Munich Putsch and Nazis in the Wilderness

Cards (29)

  • November 1923 - Beerhall Putsch aka Munich Putsch
    • Hitler tried to take advantage of the hyperinflation crisis to launch his revolution in Munich
    • perfect opportunity to take power - poor planning and misjudgement resulted in failure and imprisonment
  • Causes to the Munich Putsch
    • 1923 - Nazi Party had 55,000 members and was stronger than ever
    • Weimar Republic in crisis bcs of hyperinflation
    • September 1923 - Weimar govt called off strike & nationalists were furious with the govt
    • Hitler though he would be helped by important nationalist politicians in Bavaria bcs of their opinions on the stop of the strike
    • Hitler had a huge army of SA (storm troopers, brown shits) members so he knew he would lose control of them if he didn’t give them something to do
    • Hitler wanted to copy Mussolini who gained his power by marching on Rome in 1922
  • Collapse of economy in 1923 helped create extremist parties
    • Hitler saw an opportunity
  • Believed it was time for a revolution - govt was busy solving economic crisis
  • Hitler planned to coerce several of Bavaria's leading politicians to join with him and then march on Berlin
    • individual states had different identities that affected how politics was run in that area
    • In Bavaria, the majority of the population were Catholic and things were quite traditional - intensely disliked the new Weimar government and saw them as weak
  • Planned to coerce the Bavarian triumvirate as they all had nationalist sympathies and weren’t afriad to ignore commands from the central govt - Gustav von Kahr, Otto Von Musel, and Colonel Hans Ritter Von Sisa
  • November 8th - Hitler and his supporters stormed a beer hall in Munich, where a meeting of Bavarian officials was taking place
    • Collected the SA and told them to be ready to rebel
    • Hitler managed to rally support from the crowd, appealing to their sense of nationalism and revolutionary spirit
    • Hitler forced the leaders to agree to rebel - and then let them go home
    • 9 November 1923 - Hitler and the SA went into Munich but Kahr had called in police and army reinforcements
    • His attempt to coerce the Bavarian leaders into joining his cause ultimately failed
  • Hitler was arrested and tried for treason - provided him with a platform through newspapers to promote his agenda and become a national celebrity
    • The leniency of his sentence showed he had sympathy and support from important figures in the legal system
    • Pivotal moment in Hitler's rise to power - taught him the importance of using legal means to achieve his goals and served as effective propaganda for the Nazi Party's agenda
  • Failure in the short term:
    • nazi party was banned
    • Hitler was prevented from speaking in public until 1927
    • tried for high treason (betraying his country) and sentenced to five years in prison
  • Success in the long term:
    • stayed in prison for 9 months
    • his time in prison was comfortable
    • he wrote his propaganda book the 'Mein Kampf' which millions of Germans read and made his ideas become very well-known
    • the judge had been so lenient with the sentence suggesting that some people in authority had sympathy with Hitler and what he had tried to do
  • Used prison sentence to write the Mein Kampf (My Struggle)

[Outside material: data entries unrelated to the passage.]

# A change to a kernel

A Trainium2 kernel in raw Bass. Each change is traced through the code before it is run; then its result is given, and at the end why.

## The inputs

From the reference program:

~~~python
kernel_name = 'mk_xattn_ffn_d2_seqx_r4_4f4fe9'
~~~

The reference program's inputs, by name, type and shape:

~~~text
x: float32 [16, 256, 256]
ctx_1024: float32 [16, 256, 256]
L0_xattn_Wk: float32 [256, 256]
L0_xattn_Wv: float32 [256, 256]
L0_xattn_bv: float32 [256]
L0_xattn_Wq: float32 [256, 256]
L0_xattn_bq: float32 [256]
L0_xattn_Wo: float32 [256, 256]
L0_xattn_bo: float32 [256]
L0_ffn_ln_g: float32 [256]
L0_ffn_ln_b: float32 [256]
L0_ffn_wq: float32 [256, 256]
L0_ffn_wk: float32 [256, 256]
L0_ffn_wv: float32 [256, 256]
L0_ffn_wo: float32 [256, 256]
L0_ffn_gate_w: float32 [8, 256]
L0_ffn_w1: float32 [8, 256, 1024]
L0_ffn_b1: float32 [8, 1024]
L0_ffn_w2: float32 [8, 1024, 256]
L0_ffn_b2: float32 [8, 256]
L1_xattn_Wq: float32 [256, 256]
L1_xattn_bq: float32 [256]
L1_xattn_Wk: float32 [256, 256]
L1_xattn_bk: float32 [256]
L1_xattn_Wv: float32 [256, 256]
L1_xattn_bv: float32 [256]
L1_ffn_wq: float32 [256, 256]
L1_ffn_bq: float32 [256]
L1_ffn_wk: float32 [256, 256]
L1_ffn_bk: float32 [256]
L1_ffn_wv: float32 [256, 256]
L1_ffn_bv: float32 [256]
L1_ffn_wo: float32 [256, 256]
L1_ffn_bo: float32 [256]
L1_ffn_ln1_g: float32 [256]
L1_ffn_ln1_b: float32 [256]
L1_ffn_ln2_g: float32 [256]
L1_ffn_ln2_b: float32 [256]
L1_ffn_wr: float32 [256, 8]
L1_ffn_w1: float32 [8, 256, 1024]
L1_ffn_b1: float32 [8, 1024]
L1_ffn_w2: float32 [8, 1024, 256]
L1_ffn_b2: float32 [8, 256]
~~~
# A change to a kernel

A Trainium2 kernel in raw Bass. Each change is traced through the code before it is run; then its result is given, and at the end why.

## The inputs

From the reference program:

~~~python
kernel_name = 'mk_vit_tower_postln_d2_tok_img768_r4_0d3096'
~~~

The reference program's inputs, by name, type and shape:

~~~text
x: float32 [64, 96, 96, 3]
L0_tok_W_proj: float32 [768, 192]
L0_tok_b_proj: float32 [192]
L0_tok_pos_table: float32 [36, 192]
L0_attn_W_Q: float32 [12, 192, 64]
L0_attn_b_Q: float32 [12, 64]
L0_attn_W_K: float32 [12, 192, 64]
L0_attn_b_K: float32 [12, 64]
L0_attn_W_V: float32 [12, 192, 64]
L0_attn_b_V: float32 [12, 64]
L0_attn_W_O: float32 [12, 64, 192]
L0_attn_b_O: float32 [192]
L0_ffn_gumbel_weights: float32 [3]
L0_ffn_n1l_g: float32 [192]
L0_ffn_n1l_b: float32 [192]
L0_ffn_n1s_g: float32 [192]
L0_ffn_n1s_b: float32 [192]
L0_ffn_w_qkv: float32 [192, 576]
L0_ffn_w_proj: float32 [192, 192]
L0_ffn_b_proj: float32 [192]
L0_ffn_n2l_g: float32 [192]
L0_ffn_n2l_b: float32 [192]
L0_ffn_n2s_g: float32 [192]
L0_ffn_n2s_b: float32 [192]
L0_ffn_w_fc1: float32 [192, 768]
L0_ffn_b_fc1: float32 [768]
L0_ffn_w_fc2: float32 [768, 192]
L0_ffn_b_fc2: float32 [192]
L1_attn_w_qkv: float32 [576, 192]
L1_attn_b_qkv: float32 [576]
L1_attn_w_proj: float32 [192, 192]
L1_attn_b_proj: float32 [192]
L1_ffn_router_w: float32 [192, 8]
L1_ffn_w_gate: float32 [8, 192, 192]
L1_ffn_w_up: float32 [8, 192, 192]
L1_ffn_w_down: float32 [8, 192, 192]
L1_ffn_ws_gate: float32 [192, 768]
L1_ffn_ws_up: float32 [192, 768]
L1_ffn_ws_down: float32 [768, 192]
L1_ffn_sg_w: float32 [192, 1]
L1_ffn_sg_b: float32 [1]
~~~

    • presented his ideas about Germany’s future
    • dictated to secretary
    • helped him realised he had to use the democratic system to help him seize power and then destroy that system
  • Mein Kampf laid out the main Nazi beliefs
    • National Socialism - loyalty to Germany, racial purity, equality, state control of economy
    • Race - Aryans (white Europeans) were the master race and all other races, especially Jews, were inferior
    • Armed forces - war and struggle should be an essential part of developing a healthy Aryan race
    • Living space (Lebensraum) - Germany needed to expand its territory to accommodate its population, mainly at the expense of Poland and nearby countries
    • Führer - democracy was considered weak and in total loyalty to the leader (Führer) was strength
  • 20th December 1924 - when released, he started rebuilding the Nazi party again to take power democratically
    • spent 9 months in prison
    • campaigned for elections
    • copied the communists in building up their strength through youth organisations and recruiment drives
    • May 1924 - won 32 seats and 1.9 million votes during the Reichstag elections
    • Set up the Hitler Youth, Nazi Students’ league and similar organisations
  • December 1924 - 0.9 million votes
  • 1927 - Nazis attempted to appeal to workers as they had tried when the party was first founded
    • 1928 election results showed they had to look for support from other people
  • 1928 election results - Nazis gained only 12 Reichstag seats, 0.8 million votes and 1/4 of the communist vote
    • anti-semitic policies gained them some support
    • needed to appeal to a larger group
    • most workers had voted for Communist Party, or Social Democratic Party (SDP), not NSDAP
    • a great majority supported the socialist Social Democratic Party (SPD) as they had done in every election since 1919
    • workers w/ radical political views were more likely to support the communists
    • failed to win over the workers
  • Nazis argued the workers were exploited but many urban industrial workers thought they were doing well in Weimar Germany in the years up to 1929
    • Other groups in society were doing less well - these groups thought they weren’t sharing in Weimar Germany’s economic prosperity
  • Nazis found they gained more support from groups such as peasant farmers from North Germany, middle-class shopkeepers, and small business people in country towns (1)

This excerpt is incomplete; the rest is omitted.